Not that I actually spent much time watching TV. I spent the majority of each day hanging out with my 87-year-old Mother-in-law, running errands with her, and swapping stories. She's a terrific person, and I'm glad I got to spend so much time with her at the retirement home she lives in. He home is in Alhambra, which is south of Pasadena. Alhambra has become a largely Asian community in recent years, and at one local market I was able score some rather rare Chinese spices for June to use in cooking (which, of course, benefits me directly!).
In the evenings, I got to visit with some old friends from my LA days. It was very interesting to me that -- almost without exception -- each of these folks seemed to be at or getting close to a turning point in their lives. These are all people who are very special to me, and it was a wonderful gift to be able to spend time with them, share a few laughs about the old days, and catch up on what's been going on in the last few decades.
I'll try to get some pictures posted soon.
- I'll be at the Fireside Coffee Lodge with Darren Littlejohn and lots of other great Portland Jazzers most Saturdays through the end of Summer at least - 9:00 PM to Midnight.
- May 18th, 2:00 - 4:00 PM the 7th Street Jazz Band will play at the Multnomah Falls visitor's center out in the Columbia Gorge. We did this last year, and it was a lot of fun.
- June 30th, 8:00 - 11: PM at C-Bar with guitarist Darren Littlejohn and jazz singer Armonica.
- July 4th, 5:00 - 7:00 PM the 7th Street Jazz Band will play at Clackamette Park in Oregon City. I don't know too much about this gig, but it's Independence Day, so there will probably be hot dogs, beer, and sparklers.
- July 16th, 7th Street Jazz Band will play at the Hubbard Hops Festival. I know this sounds corny (or maybe hoppy?), but it's a fun gig.
Friday, June 10, 2005
It made me recall the two times I was actually fired from a band.

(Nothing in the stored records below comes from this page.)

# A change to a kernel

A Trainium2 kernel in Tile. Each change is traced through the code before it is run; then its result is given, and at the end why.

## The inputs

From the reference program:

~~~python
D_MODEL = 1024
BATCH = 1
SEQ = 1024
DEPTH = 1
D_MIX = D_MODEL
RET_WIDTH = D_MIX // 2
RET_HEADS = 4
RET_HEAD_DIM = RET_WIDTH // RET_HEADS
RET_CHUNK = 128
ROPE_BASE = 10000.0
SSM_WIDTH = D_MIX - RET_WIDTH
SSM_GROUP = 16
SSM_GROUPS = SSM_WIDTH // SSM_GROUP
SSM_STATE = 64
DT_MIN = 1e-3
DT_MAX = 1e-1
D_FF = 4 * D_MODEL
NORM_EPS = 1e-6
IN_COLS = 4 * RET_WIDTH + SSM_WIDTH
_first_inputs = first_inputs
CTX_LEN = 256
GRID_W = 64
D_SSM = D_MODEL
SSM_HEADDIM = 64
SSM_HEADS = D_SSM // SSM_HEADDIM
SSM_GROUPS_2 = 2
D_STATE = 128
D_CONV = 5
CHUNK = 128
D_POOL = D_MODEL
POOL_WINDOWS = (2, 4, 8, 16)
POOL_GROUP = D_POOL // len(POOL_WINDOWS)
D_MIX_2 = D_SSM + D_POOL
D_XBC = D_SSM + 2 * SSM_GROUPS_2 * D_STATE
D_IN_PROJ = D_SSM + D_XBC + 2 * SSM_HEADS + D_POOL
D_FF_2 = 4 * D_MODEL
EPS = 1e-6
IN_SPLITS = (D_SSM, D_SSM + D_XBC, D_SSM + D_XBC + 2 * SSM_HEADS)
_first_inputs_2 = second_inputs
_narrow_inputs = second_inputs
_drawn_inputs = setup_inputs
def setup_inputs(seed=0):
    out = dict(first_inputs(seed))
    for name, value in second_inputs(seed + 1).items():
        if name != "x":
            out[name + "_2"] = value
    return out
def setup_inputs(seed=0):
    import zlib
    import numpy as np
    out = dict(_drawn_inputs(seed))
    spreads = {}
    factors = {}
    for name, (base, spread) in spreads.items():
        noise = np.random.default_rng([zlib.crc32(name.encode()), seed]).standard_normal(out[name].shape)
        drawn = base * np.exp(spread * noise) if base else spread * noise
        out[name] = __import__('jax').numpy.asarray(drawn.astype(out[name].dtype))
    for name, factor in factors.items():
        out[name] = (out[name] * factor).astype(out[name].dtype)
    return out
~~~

The first time I was fired from a band was in the mid 70s. I was traveling in Canada with a trio that was backing a lounge singer. It was New Year's Eve, and we were playing the Banff Springs Hotel. The piano player and I decided to drive to Calgary (about 100 miles away) for the day, and drive back in time for the gig. Well, winter being what it is, the drive that took about two hours on the way to Calgary in the morning, turned into a five-hour slog through a blizzard in the afternoon (and evening). We showed up about an hour and a half late, to find the singer doing his best to entertain the audience with just drums for accompaniment. We were both fired the next morning.
The second time, it was such a bizarre scene that I sometimes wonder if I remember it accurately. I was touring in a band that was backing a singer who had been famous at one time. We had been booked into a lounge in Vegas, and I was kind of looking forward to it -- I was going to get a Vegas union card and everything. However, the lounge manager came to hear us rehearse, and she minced no words. I was too tall and too "funny looking" to play in her lounge.

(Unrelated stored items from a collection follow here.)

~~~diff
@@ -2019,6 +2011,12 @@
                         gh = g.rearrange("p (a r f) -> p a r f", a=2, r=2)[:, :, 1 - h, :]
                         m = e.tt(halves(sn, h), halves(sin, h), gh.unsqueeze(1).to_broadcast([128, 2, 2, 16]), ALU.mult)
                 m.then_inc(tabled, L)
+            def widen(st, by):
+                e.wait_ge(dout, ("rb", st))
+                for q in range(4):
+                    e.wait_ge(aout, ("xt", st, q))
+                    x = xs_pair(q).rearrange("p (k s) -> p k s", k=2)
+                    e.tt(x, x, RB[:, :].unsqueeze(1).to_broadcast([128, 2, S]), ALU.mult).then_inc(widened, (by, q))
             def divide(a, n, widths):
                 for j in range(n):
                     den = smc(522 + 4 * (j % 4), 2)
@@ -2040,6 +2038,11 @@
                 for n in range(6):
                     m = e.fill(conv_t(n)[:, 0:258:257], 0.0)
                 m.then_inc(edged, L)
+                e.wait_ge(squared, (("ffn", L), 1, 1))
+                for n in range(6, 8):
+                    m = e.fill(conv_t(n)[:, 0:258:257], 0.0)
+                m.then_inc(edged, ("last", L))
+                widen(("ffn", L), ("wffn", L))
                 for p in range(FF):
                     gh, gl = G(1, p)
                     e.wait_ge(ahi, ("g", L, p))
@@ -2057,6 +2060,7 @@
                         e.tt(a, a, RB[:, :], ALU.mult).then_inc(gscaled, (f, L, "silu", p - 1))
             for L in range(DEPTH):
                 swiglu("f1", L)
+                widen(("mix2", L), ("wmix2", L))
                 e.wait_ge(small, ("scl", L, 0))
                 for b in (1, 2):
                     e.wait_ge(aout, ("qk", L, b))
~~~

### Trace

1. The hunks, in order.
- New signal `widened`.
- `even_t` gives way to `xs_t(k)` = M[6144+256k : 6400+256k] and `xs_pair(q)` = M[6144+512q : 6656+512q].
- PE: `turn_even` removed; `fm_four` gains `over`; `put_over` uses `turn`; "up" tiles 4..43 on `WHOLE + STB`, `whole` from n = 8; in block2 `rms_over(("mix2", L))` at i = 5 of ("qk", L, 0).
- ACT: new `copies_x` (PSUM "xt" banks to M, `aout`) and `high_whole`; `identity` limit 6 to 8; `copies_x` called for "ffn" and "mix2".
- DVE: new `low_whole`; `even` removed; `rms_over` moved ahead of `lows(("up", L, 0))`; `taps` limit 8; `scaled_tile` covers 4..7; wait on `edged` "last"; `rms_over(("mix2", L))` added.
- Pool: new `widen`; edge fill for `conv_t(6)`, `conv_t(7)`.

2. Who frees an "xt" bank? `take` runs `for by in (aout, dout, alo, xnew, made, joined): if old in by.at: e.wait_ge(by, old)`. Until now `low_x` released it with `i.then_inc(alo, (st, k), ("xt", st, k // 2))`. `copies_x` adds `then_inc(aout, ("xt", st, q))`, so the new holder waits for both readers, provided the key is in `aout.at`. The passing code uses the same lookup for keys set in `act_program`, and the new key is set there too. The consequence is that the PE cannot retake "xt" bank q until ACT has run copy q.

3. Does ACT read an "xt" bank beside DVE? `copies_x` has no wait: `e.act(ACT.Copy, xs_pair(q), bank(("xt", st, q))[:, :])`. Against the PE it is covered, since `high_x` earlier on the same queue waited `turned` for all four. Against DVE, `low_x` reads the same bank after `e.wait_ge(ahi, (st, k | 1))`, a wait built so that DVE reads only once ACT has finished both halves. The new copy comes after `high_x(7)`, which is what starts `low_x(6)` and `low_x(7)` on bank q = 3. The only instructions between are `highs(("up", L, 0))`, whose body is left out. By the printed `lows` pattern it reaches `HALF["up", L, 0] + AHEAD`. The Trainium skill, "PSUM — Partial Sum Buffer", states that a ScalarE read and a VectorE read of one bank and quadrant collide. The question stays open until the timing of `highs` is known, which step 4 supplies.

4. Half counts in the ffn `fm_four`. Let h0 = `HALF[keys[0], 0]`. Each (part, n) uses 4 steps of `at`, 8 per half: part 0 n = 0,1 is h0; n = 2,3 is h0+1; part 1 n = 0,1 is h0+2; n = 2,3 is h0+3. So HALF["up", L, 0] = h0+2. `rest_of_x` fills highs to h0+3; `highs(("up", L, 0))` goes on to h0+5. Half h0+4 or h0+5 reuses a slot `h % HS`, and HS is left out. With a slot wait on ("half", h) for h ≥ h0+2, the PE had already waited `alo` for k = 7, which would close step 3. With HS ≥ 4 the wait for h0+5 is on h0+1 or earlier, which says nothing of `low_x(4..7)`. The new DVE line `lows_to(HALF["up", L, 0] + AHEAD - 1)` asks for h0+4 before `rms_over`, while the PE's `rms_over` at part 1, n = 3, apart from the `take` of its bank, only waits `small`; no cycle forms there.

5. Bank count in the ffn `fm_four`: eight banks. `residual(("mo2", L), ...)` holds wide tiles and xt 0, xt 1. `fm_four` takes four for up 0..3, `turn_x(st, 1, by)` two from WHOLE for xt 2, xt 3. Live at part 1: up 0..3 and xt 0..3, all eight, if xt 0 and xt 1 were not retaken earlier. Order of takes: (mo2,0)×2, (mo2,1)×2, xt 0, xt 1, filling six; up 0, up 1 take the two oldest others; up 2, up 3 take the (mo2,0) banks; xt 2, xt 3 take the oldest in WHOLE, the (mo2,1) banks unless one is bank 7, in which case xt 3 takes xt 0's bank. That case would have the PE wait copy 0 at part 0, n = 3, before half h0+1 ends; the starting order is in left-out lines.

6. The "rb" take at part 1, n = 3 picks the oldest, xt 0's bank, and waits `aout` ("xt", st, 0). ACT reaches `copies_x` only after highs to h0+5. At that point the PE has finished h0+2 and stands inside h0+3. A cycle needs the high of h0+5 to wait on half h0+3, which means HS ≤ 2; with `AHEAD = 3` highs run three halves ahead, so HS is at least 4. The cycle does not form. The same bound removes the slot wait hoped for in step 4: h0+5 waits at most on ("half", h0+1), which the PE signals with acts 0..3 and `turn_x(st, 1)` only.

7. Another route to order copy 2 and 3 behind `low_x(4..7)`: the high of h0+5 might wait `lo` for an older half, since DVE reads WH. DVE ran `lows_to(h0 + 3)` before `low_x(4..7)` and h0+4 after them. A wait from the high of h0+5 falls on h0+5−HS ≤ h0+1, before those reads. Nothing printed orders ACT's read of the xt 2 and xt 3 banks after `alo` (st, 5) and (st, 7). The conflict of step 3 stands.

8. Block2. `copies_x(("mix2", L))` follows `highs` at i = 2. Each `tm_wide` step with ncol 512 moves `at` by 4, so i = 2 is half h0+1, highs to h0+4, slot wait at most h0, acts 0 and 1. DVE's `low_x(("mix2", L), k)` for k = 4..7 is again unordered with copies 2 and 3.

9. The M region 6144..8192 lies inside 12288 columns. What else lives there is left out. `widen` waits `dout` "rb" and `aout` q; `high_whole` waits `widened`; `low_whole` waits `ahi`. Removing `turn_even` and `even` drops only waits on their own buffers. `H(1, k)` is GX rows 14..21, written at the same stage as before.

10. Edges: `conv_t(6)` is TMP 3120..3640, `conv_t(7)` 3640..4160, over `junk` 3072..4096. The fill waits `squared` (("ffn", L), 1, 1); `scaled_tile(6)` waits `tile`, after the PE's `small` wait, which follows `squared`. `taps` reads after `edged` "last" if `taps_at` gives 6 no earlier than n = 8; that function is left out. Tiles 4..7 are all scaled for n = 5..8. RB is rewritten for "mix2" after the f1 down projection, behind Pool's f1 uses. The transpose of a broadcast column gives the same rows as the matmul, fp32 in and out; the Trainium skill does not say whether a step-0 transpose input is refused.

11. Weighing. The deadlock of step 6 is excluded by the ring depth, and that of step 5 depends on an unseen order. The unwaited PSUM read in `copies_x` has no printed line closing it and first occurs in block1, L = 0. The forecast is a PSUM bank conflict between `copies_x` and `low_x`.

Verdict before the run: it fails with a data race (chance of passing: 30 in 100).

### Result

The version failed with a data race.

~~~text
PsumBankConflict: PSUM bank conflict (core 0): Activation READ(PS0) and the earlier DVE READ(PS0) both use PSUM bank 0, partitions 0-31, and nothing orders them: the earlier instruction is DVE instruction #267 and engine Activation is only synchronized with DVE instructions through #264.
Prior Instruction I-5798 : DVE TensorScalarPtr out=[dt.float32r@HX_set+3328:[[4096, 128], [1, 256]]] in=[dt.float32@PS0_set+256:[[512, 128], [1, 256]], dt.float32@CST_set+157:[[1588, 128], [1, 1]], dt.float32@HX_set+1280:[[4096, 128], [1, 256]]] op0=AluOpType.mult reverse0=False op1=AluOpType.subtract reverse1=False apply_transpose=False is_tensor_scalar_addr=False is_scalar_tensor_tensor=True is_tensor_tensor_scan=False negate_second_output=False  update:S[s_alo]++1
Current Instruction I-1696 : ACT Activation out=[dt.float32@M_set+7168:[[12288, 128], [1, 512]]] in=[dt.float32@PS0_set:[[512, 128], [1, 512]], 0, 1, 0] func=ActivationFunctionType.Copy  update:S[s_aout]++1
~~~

So, fired twice -- once my fault, once due to genetics.
Thursday, June 09, 2005
Here's a snapshot of me and the aforementioned young guitarist (Eron) from June 4th:
Part of the fun for me is the variety, and the challenge of playing tunes that I have not played in years (or in some cases have NEVER played). Also, as a bass player, trying to establish a pocket with the variety of drummers that play at the jam really keeps me on my toes. They are all good players, but they are also very different from one another in their approach.